* **Work to complete**: Please show every line in the entries below that includes the word "ACTIVATE".

* **Data for this exercise**:
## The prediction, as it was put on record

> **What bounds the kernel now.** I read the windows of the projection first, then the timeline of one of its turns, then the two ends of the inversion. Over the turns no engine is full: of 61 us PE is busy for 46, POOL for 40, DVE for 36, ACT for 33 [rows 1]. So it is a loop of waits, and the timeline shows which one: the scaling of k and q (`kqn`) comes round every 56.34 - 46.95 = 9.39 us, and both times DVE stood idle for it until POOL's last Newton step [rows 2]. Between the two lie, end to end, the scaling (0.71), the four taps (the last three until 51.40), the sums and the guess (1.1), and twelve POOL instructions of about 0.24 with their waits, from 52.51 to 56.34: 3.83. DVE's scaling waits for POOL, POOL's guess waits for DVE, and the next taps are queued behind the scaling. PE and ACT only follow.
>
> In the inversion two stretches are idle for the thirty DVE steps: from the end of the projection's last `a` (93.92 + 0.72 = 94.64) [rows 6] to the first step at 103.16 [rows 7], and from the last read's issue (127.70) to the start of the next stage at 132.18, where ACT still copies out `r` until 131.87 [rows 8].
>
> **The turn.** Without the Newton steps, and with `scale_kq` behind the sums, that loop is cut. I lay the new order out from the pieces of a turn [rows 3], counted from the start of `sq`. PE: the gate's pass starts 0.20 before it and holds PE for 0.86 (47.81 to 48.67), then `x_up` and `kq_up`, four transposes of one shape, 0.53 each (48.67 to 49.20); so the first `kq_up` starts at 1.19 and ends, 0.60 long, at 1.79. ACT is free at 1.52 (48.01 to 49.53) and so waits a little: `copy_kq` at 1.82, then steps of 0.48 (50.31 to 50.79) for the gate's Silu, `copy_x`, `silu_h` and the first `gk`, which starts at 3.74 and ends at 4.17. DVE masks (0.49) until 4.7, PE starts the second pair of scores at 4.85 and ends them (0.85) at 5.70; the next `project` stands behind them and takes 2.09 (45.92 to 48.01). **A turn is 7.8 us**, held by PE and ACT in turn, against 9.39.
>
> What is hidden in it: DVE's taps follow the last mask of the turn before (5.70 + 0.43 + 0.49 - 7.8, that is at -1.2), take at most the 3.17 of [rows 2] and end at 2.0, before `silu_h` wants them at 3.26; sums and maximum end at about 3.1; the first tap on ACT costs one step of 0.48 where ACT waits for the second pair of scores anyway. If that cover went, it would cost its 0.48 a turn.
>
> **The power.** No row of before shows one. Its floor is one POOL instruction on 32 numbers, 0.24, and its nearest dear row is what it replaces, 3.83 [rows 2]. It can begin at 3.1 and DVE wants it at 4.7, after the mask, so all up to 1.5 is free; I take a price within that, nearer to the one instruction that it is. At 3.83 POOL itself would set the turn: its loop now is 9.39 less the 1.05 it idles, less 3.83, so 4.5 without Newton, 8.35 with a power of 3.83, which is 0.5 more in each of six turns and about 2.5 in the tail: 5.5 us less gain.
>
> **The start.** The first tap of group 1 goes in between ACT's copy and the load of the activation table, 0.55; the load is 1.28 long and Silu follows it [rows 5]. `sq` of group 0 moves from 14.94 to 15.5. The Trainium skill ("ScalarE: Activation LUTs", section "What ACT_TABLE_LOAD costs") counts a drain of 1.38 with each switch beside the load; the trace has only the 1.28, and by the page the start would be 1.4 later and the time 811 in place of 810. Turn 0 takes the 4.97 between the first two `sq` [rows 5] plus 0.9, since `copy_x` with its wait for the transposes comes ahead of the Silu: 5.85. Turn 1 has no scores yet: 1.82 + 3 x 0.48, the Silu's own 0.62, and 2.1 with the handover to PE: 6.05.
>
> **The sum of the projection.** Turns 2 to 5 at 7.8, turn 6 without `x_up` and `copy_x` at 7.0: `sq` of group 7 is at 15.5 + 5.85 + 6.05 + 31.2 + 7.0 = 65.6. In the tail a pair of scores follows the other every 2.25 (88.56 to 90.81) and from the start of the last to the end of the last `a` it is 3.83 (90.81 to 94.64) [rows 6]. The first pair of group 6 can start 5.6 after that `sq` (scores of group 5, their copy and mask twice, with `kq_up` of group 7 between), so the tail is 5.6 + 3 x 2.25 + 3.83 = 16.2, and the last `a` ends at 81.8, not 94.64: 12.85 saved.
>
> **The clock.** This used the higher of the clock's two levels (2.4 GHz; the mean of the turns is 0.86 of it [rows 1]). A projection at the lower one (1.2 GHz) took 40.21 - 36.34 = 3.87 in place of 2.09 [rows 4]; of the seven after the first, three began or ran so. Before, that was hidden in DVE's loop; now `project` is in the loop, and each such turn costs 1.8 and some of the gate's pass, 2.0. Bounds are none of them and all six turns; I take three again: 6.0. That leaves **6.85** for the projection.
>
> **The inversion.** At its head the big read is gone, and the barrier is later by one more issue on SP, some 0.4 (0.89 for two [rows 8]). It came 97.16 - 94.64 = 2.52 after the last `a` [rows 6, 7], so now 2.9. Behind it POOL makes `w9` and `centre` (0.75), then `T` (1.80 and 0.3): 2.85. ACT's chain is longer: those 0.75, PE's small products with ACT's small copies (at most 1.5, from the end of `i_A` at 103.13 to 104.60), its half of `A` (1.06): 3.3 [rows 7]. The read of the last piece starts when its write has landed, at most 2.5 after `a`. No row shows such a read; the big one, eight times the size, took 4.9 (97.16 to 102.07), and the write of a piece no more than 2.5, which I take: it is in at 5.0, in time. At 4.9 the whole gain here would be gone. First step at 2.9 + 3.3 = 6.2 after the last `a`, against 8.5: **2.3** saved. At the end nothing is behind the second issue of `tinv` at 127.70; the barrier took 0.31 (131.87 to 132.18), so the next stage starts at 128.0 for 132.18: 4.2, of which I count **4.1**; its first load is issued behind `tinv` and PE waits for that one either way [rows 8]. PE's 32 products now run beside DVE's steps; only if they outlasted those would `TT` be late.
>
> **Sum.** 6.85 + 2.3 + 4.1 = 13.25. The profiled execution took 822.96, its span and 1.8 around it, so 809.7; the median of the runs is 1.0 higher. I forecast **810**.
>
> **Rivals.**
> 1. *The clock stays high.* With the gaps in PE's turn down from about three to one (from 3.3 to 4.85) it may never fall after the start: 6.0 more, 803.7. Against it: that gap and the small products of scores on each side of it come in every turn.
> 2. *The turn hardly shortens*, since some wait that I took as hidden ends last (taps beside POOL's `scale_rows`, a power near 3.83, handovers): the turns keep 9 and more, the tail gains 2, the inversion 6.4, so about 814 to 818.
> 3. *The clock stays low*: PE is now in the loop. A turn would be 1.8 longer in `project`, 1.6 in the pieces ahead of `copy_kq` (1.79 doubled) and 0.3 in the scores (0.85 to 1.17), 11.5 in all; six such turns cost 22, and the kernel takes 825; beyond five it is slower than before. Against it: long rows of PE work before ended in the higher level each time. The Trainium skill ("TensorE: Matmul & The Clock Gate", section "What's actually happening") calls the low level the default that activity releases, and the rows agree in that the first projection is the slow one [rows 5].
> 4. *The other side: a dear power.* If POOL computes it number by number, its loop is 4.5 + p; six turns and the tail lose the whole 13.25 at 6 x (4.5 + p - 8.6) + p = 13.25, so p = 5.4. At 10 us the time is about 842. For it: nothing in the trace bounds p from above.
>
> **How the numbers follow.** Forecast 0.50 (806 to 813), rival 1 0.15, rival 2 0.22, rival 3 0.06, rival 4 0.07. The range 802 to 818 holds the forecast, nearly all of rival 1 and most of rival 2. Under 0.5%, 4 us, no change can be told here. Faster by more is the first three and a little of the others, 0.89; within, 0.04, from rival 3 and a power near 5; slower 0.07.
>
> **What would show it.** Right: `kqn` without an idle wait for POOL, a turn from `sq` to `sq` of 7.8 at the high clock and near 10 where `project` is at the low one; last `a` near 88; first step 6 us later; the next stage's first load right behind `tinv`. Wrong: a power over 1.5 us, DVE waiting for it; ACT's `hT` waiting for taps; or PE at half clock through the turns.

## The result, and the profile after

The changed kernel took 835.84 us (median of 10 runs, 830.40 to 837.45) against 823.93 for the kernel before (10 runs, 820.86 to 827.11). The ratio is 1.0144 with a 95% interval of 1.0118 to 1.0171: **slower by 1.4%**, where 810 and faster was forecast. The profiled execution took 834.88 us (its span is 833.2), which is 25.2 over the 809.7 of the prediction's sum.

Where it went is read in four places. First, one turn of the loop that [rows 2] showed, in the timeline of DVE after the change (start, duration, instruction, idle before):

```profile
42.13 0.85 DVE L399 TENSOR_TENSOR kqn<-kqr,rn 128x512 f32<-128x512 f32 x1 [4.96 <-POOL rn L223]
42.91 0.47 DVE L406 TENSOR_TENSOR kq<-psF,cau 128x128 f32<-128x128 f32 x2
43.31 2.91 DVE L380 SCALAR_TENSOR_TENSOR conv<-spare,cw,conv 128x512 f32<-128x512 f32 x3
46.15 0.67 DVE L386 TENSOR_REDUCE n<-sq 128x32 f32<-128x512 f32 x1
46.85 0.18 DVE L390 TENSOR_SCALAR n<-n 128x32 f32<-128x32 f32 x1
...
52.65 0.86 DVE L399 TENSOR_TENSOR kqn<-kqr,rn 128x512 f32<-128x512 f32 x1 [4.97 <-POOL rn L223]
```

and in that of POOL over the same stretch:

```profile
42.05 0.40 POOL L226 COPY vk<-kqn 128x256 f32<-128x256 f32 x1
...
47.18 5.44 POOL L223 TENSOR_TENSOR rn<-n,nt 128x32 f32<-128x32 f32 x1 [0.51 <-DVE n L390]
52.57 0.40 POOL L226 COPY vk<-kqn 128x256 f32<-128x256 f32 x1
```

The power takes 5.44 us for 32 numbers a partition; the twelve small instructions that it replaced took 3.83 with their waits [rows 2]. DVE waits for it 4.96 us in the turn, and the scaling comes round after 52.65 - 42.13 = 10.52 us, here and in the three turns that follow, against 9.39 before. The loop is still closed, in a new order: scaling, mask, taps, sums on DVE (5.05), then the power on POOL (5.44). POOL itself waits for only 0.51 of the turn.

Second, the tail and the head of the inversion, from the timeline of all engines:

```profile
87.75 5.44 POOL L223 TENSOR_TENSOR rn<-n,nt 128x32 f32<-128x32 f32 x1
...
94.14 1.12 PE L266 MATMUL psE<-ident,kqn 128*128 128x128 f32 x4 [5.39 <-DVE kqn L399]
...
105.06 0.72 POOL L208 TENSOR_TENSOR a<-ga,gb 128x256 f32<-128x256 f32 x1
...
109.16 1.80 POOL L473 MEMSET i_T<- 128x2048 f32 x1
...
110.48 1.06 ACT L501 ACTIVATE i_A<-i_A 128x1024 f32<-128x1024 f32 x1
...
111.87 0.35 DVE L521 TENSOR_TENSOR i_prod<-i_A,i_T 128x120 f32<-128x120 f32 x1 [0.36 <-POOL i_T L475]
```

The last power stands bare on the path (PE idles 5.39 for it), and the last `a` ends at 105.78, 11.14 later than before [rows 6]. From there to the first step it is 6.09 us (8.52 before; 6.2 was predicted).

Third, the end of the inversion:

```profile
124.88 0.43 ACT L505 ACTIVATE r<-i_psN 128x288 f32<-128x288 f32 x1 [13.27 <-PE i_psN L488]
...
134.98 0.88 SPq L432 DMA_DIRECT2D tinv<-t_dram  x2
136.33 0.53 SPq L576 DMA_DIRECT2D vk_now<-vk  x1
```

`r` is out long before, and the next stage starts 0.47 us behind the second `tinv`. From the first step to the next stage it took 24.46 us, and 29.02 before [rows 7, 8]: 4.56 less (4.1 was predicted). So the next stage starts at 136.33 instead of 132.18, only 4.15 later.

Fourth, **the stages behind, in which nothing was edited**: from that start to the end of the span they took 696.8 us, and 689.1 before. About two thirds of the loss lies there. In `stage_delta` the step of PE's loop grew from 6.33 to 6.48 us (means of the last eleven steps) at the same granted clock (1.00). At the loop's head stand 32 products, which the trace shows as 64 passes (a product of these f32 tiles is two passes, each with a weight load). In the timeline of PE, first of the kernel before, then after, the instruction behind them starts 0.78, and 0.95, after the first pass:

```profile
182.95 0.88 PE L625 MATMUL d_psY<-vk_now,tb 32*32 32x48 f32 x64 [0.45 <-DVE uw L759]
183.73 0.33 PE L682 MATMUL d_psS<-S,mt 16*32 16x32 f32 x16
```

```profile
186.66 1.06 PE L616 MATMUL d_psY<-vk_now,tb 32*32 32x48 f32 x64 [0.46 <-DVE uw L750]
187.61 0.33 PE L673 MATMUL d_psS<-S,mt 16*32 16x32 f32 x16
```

* **Answer to this problem**:
110.48 1.06 ACT L501 ACTIVATE i_A<-i_A 128x1024 f32<-128x1024 f32 x1
124.88 0.43 ACT L505 ACTIVATE r<-i_psN 128x288 f32<-128x288 f32 x1 [13.27 <-PE i_psN L488]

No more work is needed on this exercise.